Although special teams coach Al Roberts loves Harris' foot, he's not making any future plans: "Coming to kicking so late in his career, I'd say he would only end up being about average. If you use your leg for a punting motion and then use it for a motion (to kick off), you can see how different the muscles are to do each."

BEAN OUT: Bengals trainer Paul Sparling ruled cornerback Robert Bean out for Sunday's game with his hamstring injury and expects him back for the Nov. 11 game in Jacksonville. That's when Sparling also expects defensive tackle Tony Williams to return after he suffered a mid-foot sprain against Pittsburgh Oct. 7.

THIS AND THAT: Pro Bowl running back Corey Dillon celebrated his 27th birthday Wednesday by sharing with teammates a birthday cake he thought was sent by his wife that featured a picture of Dillon carrying the ball. He then won some money off fullback Nick Williams on the basketball court in a game of "HORSE." . .

Speaking of Williams, Wednesday was kind of a birthday for him. It was five months to the day of the

reconstructive surgery on the knee in which he tore his anterior cruciate ligament. He expects to be cleared to practice when he visits Dr. James Andrews this upcoming Monday.

But even though Williams is eligible to start practicing Wednesday, it's doubtful that he will. By putting Williams on the physically unable to perform (PUP) list, the Bengals have three weeks to get him back to practice.

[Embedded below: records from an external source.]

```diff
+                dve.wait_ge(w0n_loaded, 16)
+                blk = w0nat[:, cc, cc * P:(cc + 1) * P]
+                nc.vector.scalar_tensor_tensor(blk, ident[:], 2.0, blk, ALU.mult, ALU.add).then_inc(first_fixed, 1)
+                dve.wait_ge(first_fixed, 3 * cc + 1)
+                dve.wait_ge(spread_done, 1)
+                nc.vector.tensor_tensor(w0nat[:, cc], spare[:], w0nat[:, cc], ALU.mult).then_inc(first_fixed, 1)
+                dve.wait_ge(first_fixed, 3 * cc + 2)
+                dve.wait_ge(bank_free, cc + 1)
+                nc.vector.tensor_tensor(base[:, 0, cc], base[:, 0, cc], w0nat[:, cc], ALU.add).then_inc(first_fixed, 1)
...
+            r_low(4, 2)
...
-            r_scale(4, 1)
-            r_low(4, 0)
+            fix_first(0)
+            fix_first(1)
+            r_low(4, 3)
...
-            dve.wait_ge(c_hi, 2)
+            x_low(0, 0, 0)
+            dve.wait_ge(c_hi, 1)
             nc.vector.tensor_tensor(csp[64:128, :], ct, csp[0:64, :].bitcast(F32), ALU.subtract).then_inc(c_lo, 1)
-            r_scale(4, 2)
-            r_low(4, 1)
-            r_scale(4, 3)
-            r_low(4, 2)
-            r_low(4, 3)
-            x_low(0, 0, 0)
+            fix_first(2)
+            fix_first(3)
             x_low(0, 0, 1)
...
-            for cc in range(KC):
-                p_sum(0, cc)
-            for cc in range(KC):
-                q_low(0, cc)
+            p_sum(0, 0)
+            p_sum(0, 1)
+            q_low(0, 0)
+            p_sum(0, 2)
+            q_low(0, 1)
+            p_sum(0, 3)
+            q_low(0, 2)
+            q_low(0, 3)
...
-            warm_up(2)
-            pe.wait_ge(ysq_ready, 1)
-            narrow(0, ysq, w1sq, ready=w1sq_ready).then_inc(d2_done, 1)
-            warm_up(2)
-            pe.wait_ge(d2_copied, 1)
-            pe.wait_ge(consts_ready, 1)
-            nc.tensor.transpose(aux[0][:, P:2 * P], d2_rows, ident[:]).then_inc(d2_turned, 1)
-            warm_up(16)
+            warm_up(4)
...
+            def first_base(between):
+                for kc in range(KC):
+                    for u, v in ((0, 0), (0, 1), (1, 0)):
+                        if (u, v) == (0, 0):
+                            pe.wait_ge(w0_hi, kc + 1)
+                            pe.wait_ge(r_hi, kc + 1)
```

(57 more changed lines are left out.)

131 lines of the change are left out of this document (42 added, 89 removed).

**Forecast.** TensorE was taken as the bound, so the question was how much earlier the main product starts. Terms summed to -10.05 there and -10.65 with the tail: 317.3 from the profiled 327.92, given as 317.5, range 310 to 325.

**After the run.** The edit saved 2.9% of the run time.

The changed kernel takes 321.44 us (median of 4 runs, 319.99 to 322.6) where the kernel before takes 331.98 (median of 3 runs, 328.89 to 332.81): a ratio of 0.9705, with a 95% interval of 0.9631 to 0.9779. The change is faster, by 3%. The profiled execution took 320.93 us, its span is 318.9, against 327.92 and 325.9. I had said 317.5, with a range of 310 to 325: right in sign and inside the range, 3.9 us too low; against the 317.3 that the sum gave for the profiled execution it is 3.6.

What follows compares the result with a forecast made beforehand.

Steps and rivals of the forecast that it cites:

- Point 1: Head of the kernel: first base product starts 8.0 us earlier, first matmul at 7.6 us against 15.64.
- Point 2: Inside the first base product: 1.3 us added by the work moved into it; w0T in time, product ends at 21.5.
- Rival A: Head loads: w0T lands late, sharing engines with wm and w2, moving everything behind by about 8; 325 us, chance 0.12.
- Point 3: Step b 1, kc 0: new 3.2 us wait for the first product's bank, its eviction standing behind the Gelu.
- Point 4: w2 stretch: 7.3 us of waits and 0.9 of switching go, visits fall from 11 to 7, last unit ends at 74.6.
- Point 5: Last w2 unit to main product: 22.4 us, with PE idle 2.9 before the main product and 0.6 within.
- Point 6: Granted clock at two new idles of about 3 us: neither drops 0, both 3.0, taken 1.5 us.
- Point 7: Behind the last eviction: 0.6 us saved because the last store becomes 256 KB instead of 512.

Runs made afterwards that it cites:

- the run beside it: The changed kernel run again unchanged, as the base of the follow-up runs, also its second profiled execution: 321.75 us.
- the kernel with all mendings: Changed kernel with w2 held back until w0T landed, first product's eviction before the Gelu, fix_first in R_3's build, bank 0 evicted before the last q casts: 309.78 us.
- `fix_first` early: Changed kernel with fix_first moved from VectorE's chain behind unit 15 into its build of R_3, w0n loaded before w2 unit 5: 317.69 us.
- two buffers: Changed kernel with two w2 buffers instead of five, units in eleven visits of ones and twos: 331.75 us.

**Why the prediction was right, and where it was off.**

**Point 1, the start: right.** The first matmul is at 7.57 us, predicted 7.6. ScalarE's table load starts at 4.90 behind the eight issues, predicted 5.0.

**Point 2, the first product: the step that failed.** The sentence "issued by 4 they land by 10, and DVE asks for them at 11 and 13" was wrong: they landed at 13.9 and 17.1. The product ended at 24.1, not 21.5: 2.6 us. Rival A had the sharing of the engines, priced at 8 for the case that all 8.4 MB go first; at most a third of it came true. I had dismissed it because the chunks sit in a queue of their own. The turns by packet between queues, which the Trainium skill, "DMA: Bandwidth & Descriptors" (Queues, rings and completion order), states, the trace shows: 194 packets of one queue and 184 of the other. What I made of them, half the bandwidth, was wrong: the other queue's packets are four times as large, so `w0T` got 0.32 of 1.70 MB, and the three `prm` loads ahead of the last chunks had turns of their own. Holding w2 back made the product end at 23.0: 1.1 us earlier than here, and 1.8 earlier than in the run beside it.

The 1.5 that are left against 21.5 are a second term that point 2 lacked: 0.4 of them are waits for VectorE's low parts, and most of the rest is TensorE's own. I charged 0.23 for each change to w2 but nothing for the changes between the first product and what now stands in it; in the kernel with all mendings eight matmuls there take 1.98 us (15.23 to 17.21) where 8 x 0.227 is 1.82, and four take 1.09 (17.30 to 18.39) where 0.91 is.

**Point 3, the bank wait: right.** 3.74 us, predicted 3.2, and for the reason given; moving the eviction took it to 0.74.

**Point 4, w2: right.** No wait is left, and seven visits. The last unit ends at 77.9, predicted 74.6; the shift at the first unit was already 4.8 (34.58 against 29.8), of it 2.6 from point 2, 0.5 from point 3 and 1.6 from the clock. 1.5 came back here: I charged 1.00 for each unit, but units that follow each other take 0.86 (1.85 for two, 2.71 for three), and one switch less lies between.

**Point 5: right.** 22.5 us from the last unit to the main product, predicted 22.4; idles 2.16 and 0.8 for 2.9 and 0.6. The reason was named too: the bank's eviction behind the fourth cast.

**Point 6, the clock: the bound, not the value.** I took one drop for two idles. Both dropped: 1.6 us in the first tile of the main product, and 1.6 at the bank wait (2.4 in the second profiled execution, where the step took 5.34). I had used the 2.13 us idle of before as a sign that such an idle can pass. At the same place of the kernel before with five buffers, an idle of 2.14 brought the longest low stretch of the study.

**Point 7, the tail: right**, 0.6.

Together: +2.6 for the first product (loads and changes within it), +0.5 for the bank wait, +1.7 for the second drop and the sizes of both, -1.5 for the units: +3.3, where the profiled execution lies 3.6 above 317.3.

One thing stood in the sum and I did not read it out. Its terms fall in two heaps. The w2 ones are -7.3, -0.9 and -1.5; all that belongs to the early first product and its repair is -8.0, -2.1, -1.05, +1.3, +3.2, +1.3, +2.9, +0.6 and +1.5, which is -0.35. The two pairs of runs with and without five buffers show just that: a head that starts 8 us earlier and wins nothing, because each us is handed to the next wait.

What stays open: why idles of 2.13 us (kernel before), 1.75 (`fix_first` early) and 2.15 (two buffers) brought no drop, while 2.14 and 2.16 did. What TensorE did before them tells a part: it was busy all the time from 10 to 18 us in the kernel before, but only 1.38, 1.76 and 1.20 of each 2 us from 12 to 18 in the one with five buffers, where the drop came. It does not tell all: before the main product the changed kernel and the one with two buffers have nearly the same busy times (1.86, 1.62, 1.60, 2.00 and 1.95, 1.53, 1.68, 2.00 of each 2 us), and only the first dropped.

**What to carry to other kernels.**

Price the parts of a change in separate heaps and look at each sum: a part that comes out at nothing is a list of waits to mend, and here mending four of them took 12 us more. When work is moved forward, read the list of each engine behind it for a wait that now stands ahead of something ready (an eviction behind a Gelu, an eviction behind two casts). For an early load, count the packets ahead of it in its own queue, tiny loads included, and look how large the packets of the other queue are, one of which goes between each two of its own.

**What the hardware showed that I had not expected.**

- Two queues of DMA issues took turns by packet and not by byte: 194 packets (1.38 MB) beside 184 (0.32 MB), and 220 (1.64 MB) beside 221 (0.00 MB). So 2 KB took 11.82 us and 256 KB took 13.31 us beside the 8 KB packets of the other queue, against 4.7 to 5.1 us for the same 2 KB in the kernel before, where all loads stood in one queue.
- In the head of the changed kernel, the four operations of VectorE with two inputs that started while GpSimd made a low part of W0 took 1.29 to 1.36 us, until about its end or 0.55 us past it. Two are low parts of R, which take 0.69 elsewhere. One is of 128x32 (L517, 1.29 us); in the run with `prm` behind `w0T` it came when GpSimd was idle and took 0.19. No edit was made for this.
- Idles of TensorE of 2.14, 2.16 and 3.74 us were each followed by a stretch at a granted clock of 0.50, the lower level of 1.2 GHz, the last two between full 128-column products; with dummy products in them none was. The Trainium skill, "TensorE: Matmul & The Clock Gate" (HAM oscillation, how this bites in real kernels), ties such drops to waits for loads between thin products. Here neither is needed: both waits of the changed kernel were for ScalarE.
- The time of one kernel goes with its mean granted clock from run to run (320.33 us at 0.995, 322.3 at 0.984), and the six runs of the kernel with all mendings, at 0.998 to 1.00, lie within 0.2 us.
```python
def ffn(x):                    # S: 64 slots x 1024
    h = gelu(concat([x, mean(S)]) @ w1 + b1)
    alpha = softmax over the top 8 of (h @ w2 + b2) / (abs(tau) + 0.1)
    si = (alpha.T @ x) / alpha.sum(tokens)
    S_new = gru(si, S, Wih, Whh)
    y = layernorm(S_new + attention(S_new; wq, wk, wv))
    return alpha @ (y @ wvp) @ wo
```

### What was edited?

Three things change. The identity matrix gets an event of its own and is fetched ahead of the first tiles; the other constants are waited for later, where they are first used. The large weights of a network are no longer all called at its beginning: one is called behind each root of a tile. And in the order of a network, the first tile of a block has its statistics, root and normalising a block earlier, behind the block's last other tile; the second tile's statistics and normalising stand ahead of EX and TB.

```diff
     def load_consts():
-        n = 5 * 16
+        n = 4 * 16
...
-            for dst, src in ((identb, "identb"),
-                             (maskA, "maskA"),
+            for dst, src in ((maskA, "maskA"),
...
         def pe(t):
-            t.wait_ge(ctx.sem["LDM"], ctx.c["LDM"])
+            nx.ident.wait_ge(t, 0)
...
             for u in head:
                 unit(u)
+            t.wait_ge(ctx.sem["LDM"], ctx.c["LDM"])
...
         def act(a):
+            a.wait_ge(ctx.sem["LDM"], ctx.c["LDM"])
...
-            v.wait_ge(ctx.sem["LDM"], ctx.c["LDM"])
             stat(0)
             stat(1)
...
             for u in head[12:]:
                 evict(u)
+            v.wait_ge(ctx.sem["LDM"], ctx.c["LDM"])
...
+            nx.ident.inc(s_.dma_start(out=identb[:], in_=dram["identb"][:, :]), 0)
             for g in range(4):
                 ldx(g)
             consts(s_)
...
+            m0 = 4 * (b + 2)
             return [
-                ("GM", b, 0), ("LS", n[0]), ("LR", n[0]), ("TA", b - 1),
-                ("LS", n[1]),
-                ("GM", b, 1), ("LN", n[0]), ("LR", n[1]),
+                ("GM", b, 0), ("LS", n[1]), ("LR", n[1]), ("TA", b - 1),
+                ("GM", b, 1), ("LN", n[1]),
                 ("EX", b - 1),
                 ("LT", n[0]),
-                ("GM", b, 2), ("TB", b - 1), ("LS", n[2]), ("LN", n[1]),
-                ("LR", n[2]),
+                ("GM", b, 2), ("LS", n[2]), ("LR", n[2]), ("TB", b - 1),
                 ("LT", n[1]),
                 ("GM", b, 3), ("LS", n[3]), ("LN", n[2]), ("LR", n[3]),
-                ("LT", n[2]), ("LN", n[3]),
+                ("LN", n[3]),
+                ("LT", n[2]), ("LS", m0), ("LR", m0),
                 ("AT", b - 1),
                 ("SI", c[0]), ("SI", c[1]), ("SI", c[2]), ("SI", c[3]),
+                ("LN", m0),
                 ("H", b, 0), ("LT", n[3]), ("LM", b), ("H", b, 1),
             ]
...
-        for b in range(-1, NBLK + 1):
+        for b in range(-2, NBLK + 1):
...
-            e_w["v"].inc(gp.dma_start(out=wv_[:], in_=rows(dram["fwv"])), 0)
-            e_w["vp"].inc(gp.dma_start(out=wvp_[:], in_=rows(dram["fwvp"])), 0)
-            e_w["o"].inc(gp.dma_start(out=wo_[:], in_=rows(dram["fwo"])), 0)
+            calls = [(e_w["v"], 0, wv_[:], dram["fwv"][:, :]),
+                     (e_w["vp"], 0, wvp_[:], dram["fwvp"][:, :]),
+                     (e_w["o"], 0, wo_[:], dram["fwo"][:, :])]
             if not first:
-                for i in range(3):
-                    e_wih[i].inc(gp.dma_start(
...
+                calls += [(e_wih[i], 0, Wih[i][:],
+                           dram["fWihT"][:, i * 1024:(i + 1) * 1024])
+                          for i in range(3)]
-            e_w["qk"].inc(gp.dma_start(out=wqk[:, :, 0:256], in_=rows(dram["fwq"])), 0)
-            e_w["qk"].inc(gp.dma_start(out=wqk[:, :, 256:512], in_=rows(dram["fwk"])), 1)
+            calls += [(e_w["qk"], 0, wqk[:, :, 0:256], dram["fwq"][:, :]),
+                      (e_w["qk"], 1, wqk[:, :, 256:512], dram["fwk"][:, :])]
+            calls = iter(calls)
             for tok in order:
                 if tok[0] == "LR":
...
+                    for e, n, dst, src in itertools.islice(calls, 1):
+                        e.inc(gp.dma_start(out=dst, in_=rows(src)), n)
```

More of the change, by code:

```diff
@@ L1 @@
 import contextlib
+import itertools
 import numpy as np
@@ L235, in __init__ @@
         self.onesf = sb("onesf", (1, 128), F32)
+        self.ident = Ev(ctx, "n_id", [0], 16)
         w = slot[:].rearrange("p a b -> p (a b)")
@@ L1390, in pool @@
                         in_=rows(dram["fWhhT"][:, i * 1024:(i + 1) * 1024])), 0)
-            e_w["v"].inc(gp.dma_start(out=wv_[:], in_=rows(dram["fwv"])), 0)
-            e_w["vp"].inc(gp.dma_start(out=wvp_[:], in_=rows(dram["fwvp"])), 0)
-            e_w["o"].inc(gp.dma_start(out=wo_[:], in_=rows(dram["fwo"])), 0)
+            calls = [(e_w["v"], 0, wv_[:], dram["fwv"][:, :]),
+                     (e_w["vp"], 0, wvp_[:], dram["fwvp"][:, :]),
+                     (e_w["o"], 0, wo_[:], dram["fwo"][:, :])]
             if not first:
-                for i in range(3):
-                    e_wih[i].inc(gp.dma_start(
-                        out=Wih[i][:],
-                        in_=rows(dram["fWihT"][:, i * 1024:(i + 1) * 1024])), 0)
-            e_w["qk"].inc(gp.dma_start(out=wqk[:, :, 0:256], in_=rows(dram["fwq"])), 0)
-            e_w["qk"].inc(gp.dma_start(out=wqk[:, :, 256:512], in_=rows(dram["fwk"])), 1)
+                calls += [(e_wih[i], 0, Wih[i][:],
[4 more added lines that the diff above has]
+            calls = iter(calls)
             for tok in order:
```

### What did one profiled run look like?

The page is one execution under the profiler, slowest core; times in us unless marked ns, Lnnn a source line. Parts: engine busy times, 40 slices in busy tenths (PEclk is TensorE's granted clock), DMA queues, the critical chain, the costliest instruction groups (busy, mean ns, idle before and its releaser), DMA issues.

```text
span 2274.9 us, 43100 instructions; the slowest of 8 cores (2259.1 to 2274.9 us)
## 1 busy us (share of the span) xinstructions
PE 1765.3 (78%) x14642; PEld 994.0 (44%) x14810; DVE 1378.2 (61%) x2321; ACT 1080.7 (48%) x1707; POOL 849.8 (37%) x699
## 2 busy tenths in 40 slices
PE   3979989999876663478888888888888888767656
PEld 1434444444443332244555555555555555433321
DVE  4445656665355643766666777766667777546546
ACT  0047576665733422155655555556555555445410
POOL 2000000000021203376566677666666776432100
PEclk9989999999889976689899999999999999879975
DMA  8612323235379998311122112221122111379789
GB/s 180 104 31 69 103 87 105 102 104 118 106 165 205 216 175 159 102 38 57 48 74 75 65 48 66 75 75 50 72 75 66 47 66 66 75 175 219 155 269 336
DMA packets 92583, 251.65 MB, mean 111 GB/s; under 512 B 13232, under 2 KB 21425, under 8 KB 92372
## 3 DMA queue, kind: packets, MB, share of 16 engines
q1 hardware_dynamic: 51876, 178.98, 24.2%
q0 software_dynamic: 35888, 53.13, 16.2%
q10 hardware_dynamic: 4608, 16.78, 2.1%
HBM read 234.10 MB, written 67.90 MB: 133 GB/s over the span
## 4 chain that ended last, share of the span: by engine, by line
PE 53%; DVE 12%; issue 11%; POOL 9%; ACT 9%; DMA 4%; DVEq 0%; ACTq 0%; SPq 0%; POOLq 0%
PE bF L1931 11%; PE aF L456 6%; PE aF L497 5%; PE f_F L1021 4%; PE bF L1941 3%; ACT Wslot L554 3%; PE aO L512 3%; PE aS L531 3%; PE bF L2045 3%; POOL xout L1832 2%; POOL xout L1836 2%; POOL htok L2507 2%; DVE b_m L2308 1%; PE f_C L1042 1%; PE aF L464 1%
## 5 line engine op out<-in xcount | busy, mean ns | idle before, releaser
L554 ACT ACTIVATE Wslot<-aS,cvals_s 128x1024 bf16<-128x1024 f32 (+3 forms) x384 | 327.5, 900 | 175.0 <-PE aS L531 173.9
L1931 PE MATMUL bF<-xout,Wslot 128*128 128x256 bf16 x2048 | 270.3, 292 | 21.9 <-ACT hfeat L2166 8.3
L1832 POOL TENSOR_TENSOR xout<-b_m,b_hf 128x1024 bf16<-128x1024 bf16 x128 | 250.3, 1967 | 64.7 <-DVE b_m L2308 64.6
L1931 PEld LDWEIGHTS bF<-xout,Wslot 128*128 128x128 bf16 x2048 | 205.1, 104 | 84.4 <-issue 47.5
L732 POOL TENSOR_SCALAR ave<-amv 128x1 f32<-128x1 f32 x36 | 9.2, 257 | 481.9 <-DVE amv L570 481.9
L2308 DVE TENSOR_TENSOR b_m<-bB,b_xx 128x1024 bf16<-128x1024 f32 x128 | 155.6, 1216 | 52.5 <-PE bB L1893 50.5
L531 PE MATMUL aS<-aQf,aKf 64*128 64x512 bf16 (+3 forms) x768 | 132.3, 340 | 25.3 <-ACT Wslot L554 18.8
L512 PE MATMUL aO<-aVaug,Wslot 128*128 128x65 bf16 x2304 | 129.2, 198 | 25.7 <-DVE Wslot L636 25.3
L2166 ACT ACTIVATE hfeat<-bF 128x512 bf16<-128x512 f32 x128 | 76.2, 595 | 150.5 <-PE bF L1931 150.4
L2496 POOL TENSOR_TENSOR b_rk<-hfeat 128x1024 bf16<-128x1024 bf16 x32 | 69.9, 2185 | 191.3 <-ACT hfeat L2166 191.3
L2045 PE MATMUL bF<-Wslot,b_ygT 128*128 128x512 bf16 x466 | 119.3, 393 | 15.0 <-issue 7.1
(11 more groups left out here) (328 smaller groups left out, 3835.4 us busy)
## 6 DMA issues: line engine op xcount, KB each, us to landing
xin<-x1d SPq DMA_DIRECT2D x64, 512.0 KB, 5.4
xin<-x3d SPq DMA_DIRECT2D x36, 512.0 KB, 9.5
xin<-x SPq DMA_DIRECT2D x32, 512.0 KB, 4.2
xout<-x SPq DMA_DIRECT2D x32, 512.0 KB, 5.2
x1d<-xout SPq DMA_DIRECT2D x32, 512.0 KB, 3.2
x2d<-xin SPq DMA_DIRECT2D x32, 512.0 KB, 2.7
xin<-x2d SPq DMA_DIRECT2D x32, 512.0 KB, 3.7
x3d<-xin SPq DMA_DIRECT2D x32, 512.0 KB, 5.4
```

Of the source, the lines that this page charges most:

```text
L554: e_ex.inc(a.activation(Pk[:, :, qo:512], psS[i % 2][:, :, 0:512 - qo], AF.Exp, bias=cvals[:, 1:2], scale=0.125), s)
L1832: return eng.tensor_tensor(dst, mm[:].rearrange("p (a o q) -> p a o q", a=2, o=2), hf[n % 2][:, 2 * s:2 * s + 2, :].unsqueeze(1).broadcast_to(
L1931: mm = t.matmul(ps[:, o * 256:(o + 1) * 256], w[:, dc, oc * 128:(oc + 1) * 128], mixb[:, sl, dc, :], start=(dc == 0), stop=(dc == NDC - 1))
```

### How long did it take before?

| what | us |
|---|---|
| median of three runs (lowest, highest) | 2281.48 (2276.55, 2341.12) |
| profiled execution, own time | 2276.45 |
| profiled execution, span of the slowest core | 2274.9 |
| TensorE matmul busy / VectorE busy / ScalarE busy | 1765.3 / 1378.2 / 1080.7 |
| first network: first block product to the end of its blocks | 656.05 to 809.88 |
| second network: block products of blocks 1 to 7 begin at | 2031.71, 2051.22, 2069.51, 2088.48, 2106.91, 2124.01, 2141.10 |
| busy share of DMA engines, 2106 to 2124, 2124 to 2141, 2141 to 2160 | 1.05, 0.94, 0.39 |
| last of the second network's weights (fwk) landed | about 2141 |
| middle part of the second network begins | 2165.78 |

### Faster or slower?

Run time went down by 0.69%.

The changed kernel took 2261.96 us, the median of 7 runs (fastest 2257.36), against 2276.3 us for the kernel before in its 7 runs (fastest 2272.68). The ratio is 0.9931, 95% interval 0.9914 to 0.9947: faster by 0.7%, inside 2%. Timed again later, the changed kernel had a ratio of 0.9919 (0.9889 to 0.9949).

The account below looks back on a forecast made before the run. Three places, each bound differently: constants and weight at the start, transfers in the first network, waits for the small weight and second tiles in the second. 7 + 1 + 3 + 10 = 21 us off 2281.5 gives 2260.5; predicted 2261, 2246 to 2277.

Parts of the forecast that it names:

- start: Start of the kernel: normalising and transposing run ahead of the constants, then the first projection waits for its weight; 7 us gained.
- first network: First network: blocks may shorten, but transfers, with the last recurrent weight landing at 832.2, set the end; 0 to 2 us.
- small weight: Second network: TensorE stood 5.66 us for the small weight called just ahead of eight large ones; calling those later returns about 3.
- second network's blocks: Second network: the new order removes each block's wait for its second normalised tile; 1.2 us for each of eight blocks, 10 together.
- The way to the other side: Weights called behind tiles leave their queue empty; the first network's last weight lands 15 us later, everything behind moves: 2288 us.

Then once he starts practicing, they have three more weeks to decide if they will activate him, cut him, or shelve him for the rest of the year on injured reserve.

"I'm cutting and shifting full speed," Williams said. "I never thought I'd be this fast so soon. I have no pain and very little swelling. I feel I'm ready to go." His weight had been a big concern, but he says he needs to lose just five pounds to get to 265 pounds. . .

DE Vaughn Booker may not be ready. He didn't play Sunday after an injection failed to soothe an inflamed right ankle in which he has some arthritis, didn't practice Wednesday, and is questionable. . .CB Tom Carter (bruised right knee) did practice and is probable. . .DL Bernard Whittington (knee) was limited Wednesday, but is expected to be ready.